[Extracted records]
::::::

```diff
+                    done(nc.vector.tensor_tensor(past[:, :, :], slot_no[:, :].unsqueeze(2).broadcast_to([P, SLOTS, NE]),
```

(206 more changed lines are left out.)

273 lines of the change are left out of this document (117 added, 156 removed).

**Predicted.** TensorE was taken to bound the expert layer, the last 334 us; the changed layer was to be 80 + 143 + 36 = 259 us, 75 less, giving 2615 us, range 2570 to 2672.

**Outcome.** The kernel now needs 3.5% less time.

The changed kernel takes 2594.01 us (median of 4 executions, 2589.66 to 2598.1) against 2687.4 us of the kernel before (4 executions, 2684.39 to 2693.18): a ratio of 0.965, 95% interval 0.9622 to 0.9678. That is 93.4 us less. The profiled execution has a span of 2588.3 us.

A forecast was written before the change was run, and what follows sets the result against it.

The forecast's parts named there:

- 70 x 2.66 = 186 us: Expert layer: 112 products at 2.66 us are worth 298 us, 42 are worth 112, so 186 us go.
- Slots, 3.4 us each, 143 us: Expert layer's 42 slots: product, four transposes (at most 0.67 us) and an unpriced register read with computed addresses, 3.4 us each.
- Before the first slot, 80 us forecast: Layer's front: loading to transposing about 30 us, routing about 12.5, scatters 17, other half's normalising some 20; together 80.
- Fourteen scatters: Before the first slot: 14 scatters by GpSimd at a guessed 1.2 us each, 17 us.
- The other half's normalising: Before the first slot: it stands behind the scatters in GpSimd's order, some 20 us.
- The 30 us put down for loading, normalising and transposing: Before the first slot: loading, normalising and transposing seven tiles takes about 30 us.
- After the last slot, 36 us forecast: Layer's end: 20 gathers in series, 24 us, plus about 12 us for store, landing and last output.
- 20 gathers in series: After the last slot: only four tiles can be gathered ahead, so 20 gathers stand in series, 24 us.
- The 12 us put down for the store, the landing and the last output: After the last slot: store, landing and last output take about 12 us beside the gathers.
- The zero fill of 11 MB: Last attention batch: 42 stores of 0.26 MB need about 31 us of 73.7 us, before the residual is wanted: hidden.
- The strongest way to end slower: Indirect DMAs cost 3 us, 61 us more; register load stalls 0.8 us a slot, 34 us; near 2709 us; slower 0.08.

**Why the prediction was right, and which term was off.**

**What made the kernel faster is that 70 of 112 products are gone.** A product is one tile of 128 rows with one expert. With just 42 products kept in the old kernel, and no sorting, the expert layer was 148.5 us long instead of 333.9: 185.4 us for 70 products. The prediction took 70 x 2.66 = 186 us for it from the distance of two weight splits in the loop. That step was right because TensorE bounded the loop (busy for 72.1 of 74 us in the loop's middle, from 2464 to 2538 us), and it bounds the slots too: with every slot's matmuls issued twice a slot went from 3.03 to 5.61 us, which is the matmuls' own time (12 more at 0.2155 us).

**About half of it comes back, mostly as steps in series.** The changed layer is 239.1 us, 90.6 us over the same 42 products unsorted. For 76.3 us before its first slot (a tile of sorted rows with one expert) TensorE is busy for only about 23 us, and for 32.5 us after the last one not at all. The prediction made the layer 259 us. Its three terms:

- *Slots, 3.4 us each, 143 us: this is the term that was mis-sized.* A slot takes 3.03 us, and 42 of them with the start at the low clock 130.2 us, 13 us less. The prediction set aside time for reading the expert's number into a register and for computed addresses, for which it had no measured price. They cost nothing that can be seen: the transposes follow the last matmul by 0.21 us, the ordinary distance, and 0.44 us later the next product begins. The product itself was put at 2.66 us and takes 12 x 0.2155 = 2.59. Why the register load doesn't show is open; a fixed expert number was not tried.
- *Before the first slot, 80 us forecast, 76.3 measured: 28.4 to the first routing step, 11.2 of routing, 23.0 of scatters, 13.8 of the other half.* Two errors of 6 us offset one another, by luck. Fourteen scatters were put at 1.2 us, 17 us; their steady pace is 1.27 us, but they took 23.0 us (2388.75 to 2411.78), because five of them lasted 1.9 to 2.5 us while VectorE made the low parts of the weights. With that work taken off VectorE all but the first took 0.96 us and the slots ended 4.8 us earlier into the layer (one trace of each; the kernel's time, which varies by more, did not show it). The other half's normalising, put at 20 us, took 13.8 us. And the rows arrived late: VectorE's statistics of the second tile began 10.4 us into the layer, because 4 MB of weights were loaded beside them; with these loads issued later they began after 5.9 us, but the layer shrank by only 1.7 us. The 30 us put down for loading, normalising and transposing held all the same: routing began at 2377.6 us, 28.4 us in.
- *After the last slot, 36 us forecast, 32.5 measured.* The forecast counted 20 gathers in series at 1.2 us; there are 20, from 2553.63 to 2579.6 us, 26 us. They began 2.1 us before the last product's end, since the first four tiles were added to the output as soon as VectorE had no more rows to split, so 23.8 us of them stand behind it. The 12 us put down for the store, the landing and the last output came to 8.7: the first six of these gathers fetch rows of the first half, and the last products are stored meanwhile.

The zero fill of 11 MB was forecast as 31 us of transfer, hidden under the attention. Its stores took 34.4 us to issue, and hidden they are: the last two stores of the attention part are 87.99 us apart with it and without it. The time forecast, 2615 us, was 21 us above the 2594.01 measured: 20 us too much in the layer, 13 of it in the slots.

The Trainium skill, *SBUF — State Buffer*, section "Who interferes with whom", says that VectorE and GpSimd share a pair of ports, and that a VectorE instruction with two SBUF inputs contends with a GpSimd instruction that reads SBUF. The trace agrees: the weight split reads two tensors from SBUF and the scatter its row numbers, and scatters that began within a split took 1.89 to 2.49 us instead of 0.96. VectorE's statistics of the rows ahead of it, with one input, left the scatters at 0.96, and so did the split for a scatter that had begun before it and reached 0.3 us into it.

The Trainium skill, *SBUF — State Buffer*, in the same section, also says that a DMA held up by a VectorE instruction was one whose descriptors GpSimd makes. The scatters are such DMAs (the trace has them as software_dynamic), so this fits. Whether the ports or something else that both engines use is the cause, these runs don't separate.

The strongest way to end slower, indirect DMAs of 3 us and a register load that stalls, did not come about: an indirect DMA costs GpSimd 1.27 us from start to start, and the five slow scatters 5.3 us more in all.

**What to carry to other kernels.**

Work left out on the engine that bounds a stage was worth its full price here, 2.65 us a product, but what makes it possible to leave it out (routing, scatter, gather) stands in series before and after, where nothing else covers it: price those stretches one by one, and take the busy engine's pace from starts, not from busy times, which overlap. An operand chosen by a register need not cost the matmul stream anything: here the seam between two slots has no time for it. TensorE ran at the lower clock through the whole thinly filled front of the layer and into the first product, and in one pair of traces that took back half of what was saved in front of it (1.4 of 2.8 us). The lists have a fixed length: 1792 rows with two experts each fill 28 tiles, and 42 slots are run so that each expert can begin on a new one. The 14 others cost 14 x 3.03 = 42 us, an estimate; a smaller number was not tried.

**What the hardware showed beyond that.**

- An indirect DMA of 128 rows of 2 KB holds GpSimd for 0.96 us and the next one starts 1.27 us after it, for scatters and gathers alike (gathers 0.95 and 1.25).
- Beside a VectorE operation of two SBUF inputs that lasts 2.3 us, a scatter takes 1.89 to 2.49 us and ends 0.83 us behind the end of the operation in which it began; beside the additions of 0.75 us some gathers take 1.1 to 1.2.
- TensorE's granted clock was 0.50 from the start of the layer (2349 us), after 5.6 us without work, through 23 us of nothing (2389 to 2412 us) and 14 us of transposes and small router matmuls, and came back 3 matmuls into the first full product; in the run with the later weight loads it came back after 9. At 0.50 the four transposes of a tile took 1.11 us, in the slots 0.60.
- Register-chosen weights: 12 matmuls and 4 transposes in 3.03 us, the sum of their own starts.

::::::

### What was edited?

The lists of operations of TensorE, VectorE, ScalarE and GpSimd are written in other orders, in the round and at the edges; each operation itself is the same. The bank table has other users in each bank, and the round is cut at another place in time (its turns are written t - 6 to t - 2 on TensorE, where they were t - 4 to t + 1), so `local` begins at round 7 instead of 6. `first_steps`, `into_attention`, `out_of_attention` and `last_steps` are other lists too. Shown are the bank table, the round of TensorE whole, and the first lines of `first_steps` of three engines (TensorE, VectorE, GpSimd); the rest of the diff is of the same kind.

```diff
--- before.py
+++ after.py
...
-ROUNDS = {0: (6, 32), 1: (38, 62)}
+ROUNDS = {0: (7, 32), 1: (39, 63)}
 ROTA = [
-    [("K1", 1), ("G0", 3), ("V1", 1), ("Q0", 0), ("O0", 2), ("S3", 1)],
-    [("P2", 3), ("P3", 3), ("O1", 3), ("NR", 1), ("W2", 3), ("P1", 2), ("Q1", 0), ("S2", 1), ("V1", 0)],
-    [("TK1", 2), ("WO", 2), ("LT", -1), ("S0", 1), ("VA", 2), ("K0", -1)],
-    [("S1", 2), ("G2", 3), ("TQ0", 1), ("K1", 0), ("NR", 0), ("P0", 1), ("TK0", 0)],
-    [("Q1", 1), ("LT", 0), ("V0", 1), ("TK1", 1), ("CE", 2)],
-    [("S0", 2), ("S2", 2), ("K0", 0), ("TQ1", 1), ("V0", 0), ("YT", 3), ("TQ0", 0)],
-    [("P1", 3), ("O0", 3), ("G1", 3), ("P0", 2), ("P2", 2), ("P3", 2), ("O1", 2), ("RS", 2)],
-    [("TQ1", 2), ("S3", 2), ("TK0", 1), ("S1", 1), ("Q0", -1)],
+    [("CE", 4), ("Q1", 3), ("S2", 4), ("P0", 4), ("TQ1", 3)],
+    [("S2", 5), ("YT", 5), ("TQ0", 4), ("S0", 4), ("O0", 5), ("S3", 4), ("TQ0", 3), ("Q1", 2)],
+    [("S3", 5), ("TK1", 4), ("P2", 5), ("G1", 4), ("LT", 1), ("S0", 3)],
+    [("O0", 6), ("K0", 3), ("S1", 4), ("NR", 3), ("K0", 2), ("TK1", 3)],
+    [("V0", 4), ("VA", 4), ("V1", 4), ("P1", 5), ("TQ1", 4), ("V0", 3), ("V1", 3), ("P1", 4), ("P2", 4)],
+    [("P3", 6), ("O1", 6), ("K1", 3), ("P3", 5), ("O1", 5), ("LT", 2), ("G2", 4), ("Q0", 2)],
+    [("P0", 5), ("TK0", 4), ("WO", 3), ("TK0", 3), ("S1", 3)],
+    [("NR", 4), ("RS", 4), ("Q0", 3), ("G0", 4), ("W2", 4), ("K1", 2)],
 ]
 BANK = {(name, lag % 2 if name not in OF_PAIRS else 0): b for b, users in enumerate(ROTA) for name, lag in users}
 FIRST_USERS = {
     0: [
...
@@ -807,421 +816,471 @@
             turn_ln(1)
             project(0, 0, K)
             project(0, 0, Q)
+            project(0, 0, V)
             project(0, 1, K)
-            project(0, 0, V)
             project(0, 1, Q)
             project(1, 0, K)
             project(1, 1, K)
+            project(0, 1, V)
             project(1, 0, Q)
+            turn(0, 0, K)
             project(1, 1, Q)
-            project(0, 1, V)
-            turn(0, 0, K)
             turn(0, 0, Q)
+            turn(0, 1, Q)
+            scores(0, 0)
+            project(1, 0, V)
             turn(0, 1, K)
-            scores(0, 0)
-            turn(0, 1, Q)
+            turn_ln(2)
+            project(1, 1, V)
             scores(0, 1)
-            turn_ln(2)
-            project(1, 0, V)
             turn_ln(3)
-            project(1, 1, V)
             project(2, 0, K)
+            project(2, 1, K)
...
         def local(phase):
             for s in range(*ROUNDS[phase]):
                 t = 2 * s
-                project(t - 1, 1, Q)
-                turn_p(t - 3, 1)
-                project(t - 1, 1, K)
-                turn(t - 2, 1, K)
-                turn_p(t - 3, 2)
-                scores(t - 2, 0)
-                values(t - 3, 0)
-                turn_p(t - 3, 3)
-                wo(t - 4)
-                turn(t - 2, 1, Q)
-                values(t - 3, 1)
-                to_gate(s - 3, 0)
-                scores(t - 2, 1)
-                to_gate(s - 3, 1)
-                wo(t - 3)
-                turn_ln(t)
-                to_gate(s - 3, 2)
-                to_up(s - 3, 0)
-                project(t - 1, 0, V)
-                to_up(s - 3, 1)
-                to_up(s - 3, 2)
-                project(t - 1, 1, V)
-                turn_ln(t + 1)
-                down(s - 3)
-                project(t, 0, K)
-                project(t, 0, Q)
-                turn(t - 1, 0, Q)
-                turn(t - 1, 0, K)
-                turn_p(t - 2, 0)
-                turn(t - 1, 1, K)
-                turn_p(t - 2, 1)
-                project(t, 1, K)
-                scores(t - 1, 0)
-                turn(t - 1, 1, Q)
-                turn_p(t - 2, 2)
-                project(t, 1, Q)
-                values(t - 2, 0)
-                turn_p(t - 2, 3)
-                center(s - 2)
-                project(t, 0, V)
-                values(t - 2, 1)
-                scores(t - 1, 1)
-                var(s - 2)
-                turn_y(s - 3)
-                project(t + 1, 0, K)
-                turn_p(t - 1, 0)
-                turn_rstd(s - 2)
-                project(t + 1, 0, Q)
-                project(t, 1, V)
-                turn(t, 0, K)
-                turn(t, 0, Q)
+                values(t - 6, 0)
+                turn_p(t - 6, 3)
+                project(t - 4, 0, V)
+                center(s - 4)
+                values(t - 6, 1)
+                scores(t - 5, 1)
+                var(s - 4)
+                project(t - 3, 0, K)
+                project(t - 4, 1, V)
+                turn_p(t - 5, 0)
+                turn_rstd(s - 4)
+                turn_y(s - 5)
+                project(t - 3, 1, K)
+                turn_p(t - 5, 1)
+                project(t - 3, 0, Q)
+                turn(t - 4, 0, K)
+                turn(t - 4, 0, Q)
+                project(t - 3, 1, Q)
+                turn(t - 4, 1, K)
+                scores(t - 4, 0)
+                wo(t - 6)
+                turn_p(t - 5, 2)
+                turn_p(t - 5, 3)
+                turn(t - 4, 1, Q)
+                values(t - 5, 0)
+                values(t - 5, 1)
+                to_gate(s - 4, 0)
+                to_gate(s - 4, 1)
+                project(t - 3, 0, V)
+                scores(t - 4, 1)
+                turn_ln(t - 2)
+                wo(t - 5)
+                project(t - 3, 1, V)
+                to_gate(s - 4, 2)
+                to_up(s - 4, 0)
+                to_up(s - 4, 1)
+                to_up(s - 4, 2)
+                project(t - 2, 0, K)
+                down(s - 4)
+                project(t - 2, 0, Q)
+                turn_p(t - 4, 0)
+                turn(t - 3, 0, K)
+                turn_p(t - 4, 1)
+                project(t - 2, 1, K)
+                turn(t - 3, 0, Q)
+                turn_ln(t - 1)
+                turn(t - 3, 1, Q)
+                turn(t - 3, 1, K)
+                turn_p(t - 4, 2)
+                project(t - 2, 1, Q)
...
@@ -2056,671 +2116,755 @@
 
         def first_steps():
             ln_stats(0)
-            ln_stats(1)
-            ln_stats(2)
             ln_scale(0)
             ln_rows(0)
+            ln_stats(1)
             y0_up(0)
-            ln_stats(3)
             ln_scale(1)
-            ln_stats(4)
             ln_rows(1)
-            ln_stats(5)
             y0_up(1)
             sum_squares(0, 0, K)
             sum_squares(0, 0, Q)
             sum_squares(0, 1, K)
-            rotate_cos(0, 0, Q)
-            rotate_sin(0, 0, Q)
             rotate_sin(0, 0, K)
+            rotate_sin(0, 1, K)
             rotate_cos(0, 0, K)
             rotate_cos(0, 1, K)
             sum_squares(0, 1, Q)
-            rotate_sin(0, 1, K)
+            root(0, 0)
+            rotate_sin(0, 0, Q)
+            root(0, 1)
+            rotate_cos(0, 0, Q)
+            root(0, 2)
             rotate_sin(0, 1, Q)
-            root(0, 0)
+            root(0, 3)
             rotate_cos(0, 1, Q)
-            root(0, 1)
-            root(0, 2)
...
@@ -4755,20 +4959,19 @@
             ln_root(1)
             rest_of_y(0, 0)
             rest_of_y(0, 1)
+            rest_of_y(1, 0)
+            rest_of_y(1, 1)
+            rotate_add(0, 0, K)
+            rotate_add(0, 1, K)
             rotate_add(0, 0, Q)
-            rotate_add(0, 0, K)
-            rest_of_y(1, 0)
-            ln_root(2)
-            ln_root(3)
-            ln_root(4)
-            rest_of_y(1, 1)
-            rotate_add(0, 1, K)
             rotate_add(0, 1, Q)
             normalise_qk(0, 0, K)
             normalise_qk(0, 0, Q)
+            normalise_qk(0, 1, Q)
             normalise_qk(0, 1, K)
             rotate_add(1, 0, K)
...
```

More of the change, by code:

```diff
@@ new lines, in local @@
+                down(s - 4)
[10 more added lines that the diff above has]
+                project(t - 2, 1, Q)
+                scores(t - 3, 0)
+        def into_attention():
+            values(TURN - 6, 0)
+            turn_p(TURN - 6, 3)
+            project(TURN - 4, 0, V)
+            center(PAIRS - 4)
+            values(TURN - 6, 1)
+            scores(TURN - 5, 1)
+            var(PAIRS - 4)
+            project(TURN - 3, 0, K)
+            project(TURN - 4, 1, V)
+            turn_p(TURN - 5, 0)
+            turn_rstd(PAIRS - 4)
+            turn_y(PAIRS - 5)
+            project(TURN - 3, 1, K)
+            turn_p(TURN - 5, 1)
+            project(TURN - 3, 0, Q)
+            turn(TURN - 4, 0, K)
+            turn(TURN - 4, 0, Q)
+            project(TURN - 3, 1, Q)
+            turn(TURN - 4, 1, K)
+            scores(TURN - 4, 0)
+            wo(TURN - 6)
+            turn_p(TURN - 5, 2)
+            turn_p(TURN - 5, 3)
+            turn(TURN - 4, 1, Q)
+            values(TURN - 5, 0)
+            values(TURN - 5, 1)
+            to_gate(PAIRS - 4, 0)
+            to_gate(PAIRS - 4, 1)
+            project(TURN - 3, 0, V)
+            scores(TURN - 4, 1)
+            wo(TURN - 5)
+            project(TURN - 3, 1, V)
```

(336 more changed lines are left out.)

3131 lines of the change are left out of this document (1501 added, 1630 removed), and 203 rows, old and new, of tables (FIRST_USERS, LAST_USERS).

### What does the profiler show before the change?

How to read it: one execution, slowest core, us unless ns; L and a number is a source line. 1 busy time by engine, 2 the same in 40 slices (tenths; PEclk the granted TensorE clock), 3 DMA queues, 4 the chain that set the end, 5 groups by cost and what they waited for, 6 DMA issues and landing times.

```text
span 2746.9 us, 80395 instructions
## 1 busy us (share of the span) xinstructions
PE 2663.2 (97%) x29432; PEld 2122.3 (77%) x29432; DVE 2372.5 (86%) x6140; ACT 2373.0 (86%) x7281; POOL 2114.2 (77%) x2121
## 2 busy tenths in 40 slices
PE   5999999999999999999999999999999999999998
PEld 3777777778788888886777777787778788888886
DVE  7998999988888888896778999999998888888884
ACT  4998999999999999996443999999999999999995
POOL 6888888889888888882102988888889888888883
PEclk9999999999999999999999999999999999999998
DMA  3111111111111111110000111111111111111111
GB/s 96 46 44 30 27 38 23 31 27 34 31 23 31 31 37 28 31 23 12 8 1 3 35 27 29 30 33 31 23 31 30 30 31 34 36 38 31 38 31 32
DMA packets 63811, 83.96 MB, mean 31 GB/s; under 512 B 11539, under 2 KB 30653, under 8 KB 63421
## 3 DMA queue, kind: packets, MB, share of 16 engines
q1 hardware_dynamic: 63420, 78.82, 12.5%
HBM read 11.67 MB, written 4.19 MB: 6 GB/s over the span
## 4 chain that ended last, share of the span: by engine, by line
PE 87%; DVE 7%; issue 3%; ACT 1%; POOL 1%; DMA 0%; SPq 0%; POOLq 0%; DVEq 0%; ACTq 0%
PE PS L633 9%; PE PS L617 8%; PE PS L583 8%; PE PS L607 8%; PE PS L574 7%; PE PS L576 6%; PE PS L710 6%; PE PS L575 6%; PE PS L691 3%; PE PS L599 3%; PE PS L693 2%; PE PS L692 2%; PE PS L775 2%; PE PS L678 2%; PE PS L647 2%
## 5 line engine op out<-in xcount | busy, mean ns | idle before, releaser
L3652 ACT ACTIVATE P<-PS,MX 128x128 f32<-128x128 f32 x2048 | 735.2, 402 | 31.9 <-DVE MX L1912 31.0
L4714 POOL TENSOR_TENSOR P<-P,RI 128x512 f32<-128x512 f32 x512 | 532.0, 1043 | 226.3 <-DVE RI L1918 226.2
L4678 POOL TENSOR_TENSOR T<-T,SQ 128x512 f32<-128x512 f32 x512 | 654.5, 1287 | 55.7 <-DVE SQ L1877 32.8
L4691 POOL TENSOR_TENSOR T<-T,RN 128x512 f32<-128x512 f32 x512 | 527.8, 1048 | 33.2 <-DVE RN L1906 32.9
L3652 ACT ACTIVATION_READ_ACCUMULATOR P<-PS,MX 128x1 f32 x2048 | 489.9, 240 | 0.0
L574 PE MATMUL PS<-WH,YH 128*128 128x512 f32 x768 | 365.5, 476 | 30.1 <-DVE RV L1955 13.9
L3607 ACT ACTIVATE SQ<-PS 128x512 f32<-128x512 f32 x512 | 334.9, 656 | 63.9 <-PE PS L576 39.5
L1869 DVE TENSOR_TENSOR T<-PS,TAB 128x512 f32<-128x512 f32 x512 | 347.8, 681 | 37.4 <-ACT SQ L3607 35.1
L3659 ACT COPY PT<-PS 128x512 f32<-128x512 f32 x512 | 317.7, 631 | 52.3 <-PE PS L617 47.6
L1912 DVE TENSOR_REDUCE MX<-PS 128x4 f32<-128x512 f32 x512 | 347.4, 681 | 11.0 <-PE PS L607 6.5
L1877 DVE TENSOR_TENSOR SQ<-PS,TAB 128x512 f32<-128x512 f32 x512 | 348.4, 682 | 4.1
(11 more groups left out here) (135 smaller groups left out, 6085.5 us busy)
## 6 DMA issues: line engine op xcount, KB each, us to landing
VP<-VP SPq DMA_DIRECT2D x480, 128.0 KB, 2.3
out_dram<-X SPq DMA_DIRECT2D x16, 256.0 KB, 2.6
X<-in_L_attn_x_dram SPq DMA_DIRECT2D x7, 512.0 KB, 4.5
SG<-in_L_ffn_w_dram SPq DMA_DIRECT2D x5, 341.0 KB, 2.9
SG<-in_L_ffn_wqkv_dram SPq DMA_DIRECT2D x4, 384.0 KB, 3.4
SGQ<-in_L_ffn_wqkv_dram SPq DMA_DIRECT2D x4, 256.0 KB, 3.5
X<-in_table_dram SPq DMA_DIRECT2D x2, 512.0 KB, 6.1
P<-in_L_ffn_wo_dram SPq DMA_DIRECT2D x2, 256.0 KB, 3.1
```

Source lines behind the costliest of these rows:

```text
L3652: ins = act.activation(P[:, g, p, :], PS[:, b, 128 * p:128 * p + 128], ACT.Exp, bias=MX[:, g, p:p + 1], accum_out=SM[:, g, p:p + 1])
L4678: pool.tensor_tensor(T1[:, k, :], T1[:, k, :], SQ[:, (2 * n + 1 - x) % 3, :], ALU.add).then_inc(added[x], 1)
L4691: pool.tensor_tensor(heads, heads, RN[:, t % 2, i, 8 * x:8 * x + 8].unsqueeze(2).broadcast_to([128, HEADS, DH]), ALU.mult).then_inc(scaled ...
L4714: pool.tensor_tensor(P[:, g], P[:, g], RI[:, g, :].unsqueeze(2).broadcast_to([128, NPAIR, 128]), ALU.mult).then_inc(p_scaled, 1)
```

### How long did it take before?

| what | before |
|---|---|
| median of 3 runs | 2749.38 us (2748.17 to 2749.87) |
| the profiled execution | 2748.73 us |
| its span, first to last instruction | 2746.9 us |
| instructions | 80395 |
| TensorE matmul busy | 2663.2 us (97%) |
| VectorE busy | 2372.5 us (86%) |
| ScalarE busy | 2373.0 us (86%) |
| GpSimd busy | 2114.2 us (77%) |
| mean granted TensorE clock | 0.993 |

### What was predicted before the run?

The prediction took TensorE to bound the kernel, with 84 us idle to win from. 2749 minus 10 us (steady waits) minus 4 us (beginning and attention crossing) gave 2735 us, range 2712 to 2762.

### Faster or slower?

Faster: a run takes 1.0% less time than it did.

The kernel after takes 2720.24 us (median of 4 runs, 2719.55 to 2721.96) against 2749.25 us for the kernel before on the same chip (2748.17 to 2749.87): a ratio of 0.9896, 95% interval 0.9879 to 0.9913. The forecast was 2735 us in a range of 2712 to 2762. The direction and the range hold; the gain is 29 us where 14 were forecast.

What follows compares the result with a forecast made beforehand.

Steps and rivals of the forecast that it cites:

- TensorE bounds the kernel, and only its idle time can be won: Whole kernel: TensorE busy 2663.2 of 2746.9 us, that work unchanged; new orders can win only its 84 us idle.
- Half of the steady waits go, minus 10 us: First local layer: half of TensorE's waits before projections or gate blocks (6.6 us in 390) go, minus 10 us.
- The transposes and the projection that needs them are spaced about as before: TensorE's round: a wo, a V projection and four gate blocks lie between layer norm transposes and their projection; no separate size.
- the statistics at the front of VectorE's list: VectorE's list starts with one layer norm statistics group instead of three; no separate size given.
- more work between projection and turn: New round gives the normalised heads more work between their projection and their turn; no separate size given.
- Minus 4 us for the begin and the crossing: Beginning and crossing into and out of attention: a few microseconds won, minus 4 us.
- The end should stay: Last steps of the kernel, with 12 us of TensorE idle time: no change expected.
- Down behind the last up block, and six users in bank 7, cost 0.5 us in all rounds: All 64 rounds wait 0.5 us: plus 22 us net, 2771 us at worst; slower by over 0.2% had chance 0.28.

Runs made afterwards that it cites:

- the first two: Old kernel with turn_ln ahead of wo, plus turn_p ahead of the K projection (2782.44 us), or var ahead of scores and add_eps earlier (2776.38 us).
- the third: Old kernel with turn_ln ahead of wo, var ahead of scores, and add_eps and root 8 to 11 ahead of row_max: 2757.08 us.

::::::

_EXERCISE_: Give back, word for word, only the lines above from the line holding "- The zero fill" to the line holding "term was off.**", both included.

_SOLUTION TO THE PROBLEM_:
- The zero fill of 11 MB: Last attention batch: 42 stores of 0.26 MB need about 31 us of 73.7 us, before the residual is wanted: hidden.
- The strongest way to end slower: Indirect DMAs cost 3 us, 61 us more; register load stalls 0.8 us a slot, 34 us; near 2709 us; slower 0.08.

**Why the prediction was right, and which term was off.**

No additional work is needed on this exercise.